Work required:
From the data below, return the exact lines starting at the line containing "Why the timed" and ending at the line containing "### What the", both included, and nothing else.

Content starts

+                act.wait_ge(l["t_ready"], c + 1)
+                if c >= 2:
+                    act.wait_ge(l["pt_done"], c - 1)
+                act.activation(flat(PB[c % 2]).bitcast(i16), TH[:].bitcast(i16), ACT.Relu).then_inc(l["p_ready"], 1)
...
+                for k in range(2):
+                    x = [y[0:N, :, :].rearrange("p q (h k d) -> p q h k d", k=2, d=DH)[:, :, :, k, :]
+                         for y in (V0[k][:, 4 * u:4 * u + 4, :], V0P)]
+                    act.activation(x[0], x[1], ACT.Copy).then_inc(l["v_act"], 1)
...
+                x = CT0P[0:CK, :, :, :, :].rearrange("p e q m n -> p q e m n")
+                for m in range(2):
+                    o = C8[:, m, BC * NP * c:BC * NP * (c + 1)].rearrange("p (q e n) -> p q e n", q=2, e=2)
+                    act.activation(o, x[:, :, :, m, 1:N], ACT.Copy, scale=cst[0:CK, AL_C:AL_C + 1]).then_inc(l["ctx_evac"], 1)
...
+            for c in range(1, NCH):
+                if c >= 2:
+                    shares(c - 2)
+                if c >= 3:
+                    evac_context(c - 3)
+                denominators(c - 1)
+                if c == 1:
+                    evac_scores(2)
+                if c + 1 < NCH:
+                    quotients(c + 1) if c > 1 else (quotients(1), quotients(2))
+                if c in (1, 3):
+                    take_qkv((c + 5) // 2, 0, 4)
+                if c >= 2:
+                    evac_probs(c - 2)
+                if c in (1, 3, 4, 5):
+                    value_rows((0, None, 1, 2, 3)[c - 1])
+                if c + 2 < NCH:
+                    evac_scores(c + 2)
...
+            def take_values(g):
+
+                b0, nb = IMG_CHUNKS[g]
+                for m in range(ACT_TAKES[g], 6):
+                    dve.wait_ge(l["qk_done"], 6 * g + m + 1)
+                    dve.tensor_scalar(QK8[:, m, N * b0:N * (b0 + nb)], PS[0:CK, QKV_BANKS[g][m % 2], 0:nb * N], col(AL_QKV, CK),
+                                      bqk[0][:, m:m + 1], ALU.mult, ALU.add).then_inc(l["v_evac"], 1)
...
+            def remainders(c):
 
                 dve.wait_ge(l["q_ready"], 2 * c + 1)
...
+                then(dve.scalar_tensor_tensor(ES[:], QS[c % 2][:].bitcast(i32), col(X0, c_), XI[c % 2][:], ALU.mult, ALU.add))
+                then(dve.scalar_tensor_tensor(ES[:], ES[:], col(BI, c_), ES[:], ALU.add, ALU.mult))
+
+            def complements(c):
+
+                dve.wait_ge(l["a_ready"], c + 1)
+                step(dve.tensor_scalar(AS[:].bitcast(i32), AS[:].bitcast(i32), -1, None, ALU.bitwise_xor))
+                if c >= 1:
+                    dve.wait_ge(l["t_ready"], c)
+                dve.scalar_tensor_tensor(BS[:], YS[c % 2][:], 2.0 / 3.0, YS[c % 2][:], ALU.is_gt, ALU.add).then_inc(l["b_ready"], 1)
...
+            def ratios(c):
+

Content ends
Content starts

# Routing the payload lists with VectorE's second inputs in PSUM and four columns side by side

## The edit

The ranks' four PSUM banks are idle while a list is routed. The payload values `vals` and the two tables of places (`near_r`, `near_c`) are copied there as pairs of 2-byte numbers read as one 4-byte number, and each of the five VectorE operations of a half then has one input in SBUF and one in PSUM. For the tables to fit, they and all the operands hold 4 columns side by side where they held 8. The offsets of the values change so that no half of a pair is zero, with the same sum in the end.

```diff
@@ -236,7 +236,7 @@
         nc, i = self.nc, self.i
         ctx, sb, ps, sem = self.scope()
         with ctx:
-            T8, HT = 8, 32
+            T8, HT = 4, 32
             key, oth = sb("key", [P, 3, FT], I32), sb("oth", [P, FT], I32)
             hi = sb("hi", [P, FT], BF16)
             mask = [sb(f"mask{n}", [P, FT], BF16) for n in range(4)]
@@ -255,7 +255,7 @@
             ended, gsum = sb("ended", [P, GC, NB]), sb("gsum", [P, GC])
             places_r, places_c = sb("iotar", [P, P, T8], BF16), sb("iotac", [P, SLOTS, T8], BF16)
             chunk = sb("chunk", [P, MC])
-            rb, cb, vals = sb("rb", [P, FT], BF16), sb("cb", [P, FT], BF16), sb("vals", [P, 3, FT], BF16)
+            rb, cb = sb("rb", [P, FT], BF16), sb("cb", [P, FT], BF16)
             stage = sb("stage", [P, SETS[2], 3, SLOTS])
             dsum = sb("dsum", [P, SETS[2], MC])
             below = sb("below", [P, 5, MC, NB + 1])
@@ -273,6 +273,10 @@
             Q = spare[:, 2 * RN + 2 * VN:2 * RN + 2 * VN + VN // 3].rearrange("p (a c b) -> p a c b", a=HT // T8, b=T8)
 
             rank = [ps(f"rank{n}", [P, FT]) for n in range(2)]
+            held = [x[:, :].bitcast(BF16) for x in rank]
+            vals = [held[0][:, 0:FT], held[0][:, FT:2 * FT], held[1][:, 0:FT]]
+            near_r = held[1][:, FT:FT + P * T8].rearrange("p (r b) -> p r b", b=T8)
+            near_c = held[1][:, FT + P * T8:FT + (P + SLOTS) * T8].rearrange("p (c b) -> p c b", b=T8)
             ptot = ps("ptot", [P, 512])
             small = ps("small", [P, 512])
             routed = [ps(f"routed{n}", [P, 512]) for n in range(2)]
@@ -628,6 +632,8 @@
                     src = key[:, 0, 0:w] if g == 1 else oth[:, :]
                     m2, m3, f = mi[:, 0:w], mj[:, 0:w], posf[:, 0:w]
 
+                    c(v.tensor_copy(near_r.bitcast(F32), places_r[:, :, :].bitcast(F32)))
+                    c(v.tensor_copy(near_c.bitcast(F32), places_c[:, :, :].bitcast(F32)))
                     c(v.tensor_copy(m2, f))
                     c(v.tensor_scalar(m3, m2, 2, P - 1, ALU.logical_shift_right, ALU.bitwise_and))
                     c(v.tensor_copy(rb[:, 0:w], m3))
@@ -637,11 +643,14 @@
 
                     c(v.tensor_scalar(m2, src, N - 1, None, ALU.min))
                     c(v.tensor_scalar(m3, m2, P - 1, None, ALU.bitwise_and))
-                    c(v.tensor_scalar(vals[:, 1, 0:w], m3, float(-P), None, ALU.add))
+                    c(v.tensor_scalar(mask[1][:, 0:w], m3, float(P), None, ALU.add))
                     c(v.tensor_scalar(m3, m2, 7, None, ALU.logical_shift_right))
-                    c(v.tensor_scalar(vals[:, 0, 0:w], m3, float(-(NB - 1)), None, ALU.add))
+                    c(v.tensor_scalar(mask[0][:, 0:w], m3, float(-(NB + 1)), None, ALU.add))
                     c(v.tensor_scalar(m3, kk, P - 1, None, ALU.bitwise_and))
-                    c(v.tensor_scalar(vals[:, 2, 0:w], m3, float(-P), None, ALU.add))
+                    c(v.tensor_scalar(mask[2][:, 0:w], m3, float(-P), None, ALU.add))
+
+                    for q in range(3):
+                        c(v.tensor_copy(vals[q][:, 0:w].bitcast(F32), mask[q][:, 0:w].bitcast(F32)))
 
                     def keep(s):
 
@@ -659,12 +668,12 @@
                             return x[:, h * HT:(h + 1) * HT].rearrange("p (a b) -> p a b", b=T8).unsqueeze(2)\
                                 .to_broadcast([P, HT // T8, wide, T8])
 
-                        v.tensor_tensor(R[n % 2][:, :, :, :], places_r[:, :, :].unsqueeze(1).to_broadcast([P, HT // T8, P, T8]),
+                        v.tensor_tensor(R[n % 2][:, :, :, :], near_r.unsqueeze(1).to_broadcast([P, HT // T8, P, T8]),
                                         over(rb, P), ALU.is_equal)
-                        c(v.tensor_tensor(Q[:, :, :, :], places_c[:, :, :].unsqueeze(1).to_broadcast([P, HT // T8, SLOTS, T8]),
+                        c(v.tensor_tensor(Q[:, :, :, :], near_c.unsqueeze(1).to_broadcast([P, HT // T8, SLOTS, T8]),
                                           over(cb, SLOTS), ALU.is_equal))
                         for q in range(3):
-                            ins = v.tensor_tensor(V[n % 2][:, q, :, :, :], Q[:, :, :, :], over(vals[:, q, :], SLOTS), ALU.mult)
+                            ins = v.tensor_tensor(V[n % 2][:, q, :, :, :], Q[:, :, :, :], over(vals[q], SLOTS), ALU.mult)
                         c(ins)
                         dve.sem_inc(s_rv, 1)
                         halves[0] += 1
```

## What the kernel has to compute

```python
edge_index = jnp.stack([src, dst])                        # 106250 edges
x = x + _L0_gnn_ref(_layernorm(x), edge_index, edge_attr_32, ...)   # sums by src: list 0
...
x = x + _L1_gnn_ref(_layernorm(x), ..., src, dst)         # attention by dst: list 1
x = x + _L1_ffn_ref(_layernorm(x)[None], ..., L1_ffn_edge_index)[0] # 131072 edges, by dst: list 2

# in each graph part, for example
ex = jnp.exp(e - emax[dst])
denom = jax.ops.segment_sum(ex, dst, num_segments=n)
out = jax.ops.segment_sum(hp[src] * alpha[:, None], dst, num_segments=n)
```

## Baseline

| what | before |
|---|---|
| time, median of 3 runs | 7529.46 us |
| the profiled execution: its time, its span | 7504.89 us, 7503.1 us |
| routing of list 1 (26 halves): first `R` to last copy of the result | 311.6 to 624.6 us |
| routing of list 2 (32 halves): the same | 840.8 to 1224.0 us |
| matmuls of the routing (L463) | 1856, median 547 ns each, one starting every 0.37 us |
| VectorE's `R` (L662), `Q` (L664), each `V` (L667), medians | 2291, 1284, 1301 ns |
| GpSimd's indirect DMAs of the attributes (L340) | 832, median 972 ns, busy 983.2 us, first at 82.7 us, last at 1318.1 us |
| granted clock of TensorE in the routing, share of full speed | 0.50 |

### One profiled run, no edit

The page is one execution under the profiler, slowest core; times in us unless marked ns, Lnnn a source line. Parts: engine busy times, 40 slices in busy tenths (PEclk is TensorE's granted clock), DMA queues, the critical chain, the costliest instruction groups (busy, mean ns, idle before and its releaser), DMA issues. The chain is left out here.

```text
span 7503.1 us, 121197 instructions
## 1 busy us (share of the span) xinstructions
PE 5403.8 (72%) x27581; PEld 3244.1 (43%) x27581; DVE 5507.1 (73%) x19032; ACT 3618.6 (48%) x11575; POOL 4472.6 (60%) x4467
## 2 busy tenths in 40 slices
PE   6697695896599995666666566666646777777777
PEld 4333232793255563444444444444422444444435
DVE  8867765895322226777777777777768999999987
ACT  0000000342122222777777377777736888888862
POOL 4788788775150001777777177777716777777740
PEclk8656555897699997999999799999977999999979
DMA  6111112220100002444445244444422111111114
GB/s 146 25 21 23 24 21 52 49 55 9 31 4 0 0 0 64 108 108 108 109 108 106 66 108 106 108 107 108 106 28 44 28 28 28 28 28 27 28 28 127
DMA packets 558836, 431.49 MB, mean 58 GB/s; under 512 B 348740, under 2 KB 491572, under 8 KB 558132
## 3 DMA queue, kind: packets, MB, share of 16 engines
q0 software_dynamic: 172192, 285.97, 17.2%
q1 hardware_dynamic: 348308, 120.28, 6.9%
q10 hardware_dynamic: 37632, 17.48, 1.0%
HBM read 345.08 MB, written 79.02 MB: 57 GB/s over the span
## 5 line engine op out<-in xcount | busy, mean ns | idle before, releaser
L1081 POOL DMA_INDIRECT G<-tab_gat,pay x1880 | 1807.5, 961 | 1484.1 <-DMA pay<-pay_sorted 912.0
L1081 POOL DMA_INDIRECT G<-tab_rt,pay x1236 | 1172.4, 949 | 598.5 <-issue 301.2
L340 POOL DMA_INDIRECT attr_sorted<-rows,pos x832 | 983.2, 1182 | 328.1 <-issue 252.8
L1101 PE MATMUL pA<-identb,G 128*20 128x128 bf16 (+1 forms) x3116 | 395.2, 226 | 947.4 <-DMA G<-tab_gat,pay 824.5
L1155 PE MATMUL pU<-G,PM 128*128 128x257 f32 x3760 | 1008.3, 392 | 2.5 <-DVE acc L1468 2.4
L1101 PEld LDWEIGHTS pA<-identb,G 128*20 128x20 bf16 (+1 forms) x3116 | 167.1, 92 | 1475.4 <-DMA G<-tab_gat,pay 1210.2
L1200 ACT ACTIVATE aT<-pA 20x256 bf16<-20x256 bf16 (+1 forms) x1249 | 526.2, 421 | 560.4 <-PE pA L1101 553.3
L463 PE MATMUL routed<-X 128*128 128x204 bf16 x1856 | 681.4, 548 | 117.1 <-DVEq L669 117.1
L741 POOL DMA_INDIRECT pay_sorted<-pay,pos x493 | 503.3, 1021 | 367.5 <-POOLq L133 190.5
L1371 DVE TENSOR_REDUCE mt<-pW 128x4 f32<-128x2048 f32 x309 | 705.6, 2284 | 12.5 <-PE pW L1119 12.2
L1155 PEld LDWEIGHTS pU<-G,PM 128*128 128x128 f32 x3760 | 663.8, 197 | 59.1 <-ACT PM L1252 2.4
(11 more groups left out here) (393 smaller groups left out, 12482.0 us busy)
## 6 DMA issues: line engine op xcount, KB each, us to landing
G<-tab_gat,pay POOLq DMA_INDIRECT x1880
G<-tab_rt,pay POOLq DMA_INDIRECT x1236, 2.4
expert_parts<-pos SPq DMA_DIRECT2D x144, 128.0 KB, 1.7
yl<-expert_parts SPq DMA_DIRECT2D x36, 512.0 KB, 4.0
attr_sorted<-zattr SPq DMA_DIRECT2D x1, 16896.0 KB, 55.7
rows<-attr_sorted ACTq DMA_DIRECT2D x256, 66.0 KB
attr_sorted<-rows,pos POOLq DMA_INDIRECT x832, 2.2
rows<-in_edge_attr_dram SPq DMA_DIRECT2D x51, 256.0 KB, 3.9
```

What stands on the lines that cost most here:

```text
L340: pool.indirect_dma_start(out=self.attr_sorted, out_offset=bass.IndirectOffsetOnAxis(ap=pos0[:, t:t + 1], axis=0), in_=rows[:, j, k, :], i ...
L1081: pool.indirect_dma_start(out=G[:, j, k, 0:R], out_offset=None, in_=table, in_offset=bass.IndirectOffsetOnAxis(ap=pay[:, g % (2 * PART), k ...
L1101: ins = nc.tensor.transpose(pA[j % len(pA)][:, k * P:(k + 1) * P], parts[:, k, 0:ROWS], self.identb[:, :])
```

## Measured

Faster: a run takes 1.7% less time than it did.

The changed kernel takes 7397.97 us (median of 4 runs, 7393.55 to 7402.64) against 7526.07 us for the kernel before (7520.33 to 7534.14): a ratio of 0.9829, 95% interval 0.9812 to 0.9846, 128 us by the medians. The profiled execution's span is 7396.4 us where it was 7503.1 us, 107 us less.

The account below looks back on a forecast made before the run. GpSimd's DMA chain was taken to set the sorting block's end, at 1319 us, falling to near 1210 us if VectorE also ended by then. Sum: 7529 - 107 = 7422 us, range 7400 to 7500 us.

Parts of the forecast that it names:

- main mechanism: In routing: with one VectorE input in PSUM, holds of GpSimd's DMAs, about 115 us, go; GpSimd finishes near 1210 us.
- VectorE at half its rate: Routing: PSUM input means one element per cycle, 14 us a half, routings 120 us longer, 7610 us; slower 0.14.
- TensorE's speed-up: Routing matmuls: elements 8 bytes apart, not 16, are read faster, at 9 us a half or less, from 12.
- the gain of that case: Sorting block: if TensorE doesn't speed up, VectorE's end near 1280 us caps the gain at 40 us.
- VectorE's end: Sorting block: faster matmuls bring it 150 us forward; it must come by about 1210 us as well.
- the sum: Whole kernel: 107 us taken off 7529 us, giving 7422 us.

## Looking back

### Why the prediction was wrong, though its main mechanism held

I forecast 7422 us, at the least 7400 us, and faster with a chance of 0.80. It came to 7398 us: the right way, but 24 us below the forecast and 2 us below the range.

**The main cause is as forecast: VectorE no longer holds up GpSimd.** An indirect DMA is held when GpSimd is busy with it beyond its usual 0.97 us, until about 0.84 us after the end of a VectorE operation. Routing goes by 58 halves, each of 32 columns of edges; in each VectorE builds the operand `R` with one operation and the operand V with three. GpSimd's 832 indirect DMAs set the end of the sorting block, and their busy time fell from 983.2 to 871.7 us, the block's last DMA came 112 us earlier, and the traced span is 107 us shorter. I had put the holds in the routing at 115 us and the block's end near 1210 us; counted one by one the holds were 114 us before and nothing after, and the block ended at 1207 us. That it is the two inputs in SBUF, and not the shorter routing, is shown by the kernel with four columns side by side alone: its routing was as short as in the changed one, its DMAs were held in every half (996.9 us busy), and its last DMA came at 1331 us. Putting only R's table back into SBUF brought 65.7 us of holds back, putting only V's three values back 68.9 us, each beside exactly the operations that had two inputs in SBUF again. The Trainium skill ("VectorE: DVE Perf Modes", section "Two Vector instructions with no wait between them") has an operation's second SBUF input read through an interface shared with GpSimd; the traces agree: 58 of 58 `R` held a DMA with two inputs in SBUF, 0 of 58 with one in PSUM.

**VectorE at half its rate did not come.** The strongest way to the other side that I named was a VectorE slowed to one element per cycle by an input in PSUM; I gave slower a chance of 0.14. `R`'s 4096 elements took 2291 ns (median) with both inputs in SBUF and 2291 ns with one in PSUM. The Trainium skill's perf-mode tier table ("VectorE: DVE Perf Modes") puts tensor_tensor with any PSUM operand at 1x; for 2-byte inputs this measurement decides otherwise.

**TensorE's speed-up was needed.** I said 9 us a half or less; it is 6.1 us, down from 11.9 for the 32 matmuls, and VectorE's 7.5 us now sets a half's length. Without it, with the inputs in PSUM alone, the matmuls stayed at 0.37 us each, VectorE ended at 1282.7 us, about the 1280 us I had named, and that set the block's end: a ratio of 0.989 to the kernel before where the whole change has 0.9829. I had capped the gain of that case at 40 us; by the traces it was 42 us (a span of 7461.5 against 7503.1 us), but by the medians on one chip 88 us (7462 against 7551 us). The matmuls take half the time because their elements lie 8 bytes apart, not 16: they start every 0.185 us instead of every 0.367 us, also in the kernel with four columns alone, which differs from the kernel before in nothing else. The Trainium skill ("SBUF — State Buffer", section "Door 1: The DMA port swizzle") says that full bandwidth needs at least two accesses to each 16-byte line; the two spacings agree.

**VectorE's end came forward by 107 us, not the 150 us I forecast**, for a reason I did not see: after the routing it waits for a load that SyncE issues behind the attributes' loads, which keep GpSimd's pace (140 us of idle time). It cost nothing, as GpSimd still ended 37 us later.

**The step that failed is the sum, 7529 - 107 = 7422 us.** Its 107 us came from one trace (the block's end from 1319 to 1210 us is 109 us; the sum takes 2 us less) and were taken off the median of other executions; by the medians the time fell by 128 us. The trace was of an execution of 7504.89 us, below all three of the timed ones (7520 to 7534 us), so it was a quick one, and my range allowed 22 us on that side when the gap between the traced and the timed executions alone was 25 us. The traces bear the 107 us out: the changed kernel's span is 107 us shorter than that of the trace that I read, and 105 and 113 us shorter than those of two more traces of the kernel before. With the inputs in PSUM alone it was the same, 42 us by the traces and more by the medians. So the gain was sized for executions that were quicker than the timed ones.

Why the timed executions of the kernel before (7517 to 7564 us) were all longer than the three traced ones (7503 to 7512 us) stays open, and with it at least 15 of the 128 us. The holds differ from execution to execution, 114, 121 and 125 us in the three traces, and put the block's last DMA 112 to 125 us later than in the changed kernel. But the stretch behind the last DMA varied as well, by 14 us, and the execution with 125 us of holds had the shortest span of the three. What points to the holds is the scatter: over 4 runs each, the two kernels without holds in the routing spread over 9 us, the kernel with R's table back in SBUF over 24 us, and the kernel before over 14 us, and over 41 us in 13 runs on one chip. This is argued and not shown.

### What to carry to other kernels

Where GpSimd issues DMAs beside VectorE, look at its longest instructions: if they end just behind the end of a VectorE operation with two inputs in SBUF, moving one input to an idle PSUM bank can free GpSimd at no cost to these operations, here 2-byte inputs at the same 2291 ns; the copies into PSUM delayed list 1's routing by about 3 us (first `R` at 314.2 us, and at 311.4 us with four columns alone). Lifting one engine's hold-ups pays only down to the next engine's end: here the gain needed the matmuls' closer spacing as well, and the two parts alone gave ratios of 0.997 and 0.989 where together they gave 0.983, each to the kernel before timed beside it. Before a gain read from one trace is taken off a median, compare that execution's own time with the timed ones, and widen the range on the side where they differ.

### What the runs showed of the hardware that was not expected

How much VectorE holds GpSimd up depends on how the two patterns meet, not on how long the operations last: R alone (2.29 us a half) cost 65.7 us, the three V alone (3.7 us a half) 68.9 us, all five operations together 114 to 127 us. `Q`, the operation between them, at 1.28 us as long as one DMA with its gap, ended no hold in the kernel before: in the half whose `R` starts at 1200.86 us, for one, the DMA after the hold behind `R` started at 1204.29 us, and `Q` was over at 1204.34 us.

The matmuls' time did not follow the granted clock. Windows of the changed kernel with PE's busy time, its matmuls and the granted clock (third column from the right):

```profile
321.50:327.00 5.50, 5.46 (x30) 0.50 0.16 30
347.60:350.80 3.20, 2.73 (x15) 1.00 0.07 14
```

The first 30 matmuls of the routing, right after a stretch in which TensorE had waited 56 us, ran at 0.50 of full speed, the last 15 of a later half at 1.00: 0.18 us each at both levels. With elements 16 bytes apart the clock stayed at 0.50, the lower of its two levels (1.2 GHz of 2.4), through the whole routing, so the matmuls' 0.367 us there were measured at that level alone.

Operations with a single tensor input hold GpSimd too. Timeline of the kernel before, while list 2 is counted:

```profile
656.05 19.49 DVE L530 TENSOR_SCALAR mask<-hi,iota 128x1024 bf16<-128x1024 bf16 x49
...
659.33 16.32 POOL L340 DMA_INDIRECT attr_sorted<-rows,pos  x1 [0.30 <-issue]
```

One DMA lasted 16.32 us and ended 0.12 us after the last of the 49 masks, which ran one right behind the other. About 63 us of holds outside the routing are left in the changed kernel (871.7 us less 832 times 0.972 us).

Content ends

Task response:
Why the timed executions of the kernel before (7517 to 7564 us) were all longer than the three traced ones (7503 to 7512 us) stays open, and with it at least 15 of the 128 us. The holds differ from execution to execution, 114, 121 and 125 us in the three traces, and put the block's last DMA 112 to 125 us later than in the changed kernel. But the stretch behind the last DMA varied as well, by 14 us, and the execution with 125 us of holds had the shortest span of the three. What points to the holds is the scatter: over 4 runs each, the two kernels without holds in the routing spread over 9 us, the kernel with R's table back in SBUF over 24 us, and the kernel before over 14 us, and over 41 us in 13 runs on one chip. This is argued and not shown.

### What to carry to other kernels

Where GpSimd issues DMAs beside VectorE, look at its longest instructions: if they end just behind the end of a VectorE operation with two inputs in SBUF, moving one input to an idle PSUM bank can free GpSimd at no cost to these operations, here 2-byte inputs at the same 2291 ns; the copies into PSUM delayed list 1's routing by about 3 us (first `R` at 314.2 us, and at 311.4 us with four columns alone). Lifting one engine's hold-ups pays only down to the next engine's end: here the gain needed the matmuls' closer spacing as well, and the two parts alone gave ratios of 0.997 and 0.989 where together they gave 0.983, each to the kernel before timed beside it. Before a gain read from one trace is taken off a median, compare that execution's own time with the timed ones, and widen the range on the side where they differ.

### What the runs showed of the hardware that was not expected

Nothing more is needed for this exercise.